The fabric of Andrew’s vest proved too strong. His motivation faded. He turned the tap closed.

Slowly he walked to his bedroom and changed into dry clothes: experience told him he caught flu easily. The doctor had prescribed pills to be taken in case he got wet in the rain. Andrew looked at the bottle of pills waiting on the side table. Next to it stood a second bottle of pills intended to reduce anxiety. John had told him to throw away both bottles. “Real men don’t rely on pills,” were the life coach’s words.

Andrew didn’t have the courage to throw away the pills, which were expensive moreover. But maybe it was time to sign up for John’s Military Standard Fitness Program. He turned on his laptop and started a Skype call with his life coach John.

John waved his thick forearm in the monitor. An army-green T-shirt clung tightly to his bulging biceps. “Hey buddy what’s up?” he said in a forceful baritone voice.

“Hey John, how are you doing?”

“I can’t hear you, man. Speak up.” John put an open palm behind his ear and leaned forward.

“I said, how are you doing?”

John shook his head. “Still can’t hear you.”

Andrew took a deep breath and screamed into the laptop. “I said, how are you doing?”

John clapped his hands. “Right! That’s how a man speaks. I’m doing good buddy. Just did seventy push-ups and now I’m going to go to Stephen College to give a seminar on how to be tough. So tell me, buddy, how was your day?”

“It was terrible,” replied Andrew. “I ordered a mattress at a local shop and it arrived yesterday but the mattress is defective. It has already gone soft in the middle.”

“I hear you, man. So what are you going to do about it?”

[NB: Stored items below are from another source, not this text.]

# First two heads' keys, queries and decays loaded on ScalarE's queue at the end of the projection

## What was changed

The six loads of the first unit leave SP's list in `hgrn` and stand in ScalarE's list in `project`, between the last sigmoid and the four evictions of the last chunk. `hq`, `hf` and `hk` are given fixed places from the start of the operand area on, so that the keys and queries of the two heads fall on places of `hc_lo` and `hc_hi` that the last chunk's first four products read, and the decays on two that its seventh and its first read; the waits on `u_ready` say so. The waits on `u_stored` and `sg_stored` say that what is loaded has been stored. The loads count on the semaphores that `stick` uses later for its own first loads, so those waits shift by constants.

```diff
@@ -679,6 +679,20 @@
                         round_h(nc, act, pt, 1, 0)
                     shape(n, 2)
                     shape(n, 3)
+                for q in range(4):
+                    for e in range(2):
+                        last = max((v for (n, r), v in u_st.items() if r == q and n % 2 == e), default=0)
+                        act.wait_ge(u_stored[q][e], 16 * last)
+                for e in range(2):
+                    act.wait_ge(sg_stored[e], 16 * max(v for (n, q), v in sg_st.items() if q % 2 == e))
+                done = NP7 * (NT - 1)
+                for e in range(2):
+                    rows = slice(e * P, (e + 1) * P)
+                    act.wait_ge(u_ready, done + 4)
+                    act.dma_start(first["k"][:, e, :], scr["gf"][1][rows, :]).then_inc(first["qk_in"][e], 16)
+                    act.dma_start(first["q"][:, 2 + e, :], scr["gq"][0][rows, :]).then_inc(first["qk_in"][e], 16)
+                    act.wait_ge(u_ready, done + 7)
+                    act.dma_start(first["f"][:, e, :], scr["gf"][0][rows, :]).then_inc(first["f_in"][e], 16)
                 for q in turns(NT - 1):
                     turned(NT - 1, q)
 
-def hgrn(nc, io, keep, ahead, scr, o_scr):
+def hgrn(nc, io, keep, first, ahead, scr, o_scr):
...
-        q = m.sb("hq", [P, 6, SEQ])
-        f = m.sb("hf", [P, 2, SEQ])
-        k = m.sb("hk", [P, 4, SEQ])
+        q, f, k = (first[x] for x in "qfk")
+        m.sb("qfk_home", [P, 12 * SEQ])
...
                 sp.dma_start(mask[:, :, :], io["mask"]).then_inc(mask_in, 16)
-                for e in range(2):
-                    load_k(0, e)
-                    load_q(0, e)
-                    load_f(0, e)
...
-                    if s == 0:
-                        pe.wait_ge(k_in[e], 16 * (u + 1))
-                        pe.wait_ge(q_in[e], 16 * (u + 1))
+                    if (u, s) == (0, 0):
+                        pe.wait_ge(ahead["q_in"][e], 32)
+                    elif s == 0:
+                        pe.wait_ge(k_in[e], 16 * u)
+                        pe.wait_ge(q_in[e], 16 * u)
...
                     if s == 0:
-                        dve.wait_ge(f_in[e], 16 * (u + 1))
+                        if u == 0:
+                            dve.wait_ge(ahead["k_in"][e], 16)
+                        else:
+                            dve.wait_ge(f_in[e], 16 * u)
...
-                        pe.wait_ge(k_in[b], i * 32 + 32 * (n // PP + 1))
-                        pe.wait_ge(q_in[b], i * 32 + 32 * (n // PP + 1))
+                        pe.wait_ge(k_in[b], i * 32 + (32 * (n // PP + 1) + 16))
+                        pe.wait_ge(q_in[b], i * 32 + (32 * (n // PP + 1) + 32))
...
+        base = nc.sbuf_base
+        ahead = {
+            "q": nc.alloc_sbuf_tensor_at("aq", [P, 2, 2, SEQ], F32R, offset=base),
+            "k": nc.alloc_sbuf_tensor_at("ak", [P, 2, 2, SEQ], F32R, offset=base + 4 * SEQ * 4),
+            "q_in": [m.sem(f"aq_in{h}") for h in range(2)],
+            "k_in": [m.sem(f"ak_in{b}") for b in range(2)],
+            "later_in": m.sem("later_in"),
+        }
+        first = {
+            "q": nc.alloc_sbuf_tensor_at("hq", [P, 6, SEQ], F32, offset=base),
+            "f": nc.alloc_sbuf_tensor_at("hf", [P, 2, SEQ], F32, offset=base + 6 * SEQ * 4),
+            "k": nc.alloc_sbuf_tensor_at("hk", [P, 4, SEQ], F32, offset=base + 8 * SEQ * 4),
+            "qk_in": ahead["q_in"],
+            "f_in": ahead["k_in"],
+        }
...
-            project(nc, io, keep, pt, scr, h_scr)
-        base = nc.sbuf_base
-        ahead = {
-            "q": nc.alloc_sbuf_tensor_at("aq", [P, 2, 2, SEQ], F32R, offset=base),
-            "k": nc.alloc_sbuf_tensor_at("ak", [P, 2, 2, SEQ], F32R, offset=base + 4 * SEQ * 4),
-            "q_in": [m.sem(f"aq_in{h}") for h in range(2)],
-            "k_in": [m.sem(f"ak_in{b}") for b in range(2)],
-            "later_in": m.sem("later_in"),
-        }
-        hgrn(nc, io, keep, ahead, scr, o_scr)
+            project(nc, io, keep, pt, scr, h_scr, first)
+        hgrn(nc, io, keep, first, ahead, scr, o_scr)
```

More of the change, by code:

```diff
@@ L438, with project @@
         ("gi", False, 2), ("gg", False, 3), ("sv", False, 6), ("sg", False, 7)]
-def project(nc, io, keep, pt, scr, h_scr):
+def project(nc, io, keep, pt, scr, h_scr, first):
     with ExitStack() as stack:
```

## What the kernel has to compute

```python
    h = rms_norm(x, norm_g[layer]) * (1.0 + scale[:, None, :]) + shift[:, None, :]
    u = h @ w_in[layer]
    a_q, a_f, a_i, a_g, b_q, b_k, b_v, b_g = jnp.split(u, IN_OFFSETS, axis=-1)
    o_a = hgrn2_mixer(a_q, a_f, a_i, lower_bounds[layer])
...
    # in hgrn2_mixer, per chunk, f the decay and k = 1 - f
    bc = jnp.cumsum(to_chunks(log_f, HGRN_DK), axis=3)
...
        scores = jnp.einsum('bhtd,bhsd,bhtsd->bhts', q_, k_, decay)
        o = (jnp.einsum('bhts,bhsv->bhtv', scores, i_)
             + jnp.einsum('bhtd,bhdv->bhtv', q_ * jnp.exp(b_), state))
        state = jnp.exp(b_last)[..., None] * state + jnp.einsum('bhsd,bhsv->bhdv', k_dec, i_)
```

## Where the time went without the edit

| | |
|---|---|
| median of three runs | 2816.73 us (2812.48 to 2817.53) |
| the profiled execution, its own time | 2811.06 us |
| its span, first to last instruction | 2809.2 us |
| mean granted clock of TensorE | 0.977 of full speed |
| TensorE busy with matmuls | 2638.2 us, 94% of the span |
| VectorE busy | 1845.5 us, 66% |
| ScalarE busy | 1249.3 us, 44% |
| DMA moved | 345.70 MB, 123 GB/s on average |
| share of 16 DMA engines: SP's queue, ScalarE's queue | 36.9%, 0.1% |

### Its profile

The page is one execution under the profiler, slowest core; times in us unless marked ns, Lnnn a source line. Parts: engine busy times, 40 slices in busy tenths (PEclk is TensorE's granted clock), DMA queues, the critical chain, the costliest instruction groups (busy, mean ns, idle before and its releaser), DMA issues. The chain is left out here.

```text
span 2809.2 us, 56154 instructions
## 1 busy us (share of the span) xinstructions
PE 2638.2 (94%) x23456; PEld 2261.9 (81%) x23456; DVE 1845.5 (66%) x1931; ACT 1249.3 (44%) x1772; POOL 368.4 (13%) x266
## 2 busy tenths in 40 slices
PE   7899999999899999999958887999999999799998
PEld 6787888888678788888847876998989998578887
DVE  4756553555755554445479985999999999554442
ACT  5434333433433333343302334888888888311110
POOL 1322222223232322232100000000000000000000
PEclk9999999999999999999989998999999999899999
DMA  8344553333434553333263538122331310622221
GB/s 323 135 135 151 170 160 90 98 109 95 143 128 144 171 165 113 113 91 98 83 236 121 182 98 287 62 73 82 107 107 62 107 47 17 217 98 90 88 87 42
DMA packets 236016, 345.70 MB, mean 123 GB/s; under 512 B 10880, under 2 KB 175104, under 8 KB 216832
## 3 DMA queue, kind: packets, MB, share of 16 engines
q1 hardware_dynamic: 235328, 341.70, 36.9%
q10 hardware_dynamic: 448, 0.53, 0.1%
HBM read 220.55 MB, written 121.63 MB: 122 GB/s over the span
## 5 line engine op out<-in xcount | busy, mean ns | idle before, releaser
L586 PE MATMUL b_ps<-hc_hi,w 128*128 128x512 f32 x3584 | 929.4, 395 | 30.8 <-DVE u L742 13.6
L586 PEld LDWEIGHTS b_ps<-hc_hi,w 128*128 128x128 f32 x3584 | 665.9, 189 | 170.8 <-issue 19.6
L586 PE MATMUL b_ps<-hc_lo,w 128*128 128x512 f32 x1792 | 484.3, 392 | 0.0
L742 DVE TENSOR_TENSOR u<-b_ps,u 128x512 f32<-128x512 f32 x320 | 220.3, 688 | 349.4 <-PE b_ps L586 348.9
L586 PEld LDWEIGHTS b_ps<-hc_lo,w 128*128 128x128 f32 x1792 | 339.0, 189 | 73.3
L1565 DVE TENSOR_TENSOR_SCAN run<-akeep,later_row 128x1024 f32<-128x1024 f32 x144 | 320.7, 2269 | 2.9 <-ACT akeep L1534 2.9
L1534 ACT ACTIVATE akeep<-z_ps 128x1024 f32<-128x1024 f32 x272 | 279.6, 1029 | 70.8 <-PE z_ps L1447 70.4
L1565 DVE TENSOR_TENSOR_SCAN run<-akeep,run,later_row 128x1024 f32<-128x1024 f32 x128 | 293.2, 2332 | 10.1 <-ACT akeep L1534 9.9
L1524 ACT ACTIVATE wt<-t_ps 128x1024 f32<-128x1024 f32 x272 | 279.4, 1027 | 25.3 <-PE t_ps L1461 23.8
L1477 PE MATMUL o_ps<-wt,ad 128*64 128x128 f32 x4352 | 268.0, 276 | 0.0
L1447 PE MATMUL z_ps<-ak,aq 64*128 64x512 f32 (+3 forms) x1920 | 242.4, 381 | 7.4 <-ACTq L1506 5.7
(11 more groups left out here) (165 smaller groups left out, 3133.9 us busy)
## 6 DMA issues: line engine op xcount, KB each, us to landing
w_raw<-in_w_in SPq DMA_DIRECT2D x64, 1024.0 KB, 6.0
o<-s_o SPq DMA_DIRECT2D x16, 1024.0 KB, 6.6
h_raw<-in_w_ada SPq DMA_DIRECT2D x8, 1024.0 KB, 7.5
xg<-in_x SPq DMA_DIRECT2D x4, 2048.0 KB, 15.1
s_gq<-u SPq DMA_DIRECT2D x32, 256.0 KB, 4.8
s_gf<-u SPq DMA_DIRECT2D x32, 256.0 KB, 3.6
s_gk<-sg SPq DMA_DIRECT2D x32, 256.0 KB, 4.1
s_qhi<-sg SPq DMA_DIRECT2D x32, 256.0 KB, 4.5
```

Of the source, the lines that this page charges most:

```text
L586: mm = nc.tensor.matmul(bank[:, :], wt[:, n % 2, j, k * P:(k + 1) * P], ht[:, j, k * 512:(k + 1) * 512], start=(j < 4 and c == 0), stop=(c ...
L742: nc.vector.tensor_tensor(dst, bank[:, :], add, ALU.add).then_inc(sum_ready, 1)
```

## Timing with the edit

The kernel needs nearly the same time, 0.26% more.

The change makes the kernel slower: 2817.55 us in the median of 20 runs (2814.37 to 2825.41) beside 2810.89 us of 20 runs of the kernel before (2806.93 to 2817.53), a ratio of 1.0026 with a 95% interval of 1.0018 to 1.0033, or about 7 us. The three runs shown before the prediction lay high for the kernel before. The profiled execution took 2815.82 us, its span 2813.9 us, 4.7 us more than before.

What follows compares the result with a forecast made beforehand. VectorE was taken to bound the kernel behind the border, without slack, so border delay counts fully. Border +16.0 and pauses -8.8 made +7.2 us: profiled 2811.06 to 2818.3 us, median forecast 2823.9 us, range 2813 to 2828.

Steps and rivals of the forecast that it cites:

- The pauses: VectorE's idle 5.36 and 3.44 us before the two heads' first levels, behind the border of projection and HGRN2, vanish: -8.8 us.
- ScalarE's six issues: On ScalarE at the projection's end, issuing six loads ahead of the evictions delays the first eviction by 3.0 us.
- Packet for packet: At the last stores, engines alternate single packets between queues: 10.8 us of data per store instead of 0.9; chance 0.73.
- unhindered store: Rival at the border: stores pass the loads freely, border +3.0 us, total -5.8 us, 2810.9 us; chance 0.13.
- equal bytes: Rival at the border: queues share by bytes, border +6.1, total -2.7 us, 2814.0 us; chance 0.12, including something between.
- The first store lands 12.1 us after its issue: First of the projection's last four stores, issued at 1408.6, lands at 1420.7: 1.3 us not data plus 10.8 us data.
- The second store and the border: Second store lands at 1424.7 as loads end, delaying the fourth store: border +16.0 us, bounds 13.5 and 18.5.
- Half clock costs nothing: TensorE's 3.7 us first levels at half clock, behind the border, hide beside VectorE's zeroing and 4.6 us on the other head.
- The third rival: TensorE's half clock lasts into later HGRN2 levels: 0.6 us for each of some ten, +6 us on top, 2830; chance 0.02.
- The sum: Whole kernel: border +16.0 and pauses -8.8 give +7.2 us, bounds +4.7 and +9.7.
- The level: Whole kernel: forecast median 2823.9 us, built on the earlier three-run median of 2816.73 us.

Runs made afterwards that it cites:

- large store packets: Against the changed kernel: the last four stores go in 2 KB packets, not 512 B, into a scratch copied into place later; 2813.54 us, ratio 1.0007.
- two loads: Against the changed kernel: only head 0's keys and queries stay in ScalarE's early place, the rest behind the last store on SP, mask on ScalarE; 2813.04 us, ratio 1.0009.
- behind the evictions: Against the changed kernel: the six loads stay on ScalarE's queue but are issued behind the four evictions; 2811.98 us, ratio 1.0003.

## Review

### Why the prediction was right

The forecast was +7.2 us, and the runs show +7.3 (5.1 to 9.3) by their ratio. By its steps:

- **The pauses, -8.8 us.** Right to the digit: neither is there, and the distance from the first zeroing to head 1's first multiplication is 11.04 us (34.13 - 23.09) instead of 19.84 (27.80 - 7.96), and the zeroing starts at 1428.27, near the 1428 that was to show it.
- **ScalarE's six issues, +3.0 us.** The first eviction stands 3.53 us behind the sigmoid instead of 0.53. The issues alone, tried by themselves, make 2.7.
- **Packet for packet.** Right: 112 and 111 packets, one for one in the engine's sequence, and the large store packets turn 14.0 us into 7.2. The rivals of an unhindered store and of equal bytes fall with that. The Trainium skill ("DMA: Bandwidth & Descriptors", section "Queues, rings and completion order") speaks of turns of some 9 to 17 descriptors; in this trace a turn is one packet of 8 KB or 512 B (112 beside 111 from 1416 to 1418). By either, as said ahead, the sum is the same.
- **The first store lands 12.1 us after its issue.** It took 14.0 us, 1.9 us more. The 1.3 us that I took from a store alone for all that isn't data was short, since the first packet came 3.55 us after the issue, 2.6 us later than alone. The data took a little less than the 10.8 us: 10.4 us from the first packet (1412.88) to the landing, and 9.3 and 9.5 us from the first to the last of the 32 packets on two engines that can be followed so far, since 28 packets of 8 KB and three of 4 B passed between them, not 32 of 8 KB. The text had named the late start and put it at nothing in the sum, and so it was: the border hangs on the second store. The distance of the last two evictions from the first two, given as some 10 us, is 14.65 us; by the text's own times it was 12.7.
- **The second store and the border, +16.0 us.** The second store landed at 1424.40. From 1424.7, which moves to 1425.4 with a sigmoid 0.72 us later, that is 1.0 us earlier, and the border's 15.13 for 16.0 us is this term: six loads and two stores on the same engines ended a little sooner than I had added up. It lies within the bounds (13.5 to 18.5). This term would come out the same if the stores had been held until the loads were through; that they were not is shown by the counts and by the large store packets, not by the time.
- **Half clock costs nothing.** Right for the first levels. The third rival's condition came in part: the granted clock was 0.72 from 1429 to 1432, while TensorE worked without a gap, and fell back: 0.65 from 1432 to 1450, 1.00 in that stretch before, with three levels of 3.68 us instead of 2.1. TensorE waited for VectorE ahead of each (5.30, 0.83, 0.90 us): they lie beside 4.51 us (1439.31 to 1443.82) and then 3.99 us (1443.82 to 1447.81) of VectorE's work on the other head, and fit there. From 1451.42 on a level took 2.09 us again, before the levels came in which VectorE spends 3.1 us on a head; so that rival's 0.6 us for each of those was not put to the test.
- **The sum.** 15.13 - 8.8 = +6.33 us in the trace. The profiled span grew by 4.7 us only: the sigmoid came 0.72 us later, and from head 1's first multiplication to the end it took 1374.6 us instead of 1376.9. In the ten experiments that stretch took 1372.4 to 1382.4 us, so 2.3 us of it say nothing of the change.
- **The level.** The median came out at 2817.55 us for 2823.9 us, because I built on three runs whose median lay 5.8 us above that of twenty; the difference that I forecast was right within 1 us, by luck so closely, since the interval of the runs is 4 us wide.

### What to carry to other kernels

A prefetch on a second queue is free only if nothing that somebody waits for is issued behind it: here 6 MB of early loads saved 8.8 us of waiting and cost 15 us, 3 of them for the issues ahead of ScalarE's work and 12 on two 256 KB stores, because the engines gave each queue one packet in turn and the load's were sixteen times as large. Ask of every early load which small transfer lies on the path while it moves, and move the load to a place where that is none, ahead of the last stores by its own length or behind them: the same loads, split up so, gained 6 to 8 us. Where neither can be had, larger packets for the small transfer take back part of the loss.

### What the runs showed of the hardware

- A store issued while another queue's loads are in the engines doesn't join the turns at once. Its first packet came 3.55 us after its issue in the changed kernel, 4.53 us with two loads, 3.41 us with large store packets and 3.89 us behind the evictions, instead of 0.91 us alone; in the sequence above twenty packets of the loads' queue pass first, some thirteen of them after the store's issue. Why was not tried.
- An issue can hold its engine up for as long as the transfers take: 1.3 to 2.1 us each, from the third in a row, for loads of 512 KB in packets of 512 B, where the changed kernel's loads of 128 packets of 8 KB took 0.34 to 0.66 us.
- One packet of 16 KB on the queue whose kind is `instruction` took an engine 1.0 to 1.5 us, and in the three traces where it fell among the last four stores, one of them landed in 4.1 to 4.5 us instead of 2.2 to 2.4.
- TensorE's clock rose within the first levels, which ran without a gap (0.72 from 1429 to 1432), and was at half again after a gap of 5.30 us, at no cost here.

“I called the shop owner in the morning and he said he’d come by to check the mattress in the evening. But he didn’t come. I went to the shop to personally ask him to come. He was busy on his mobile and said he’ll come after two days.”

“What did you say then?”

“I asked him to make sure to come after two days.”

John shook his head. “You don’t have to ask him, you have to command him. You’re the one who has paid him for the mattress. You’re his boss. You pay his salary. You have to speak up and just blast him.”

Sitting on his bed, Andrew grabbed a pillow. “I just got scared. I don’t know, I just wanted to get out of there.”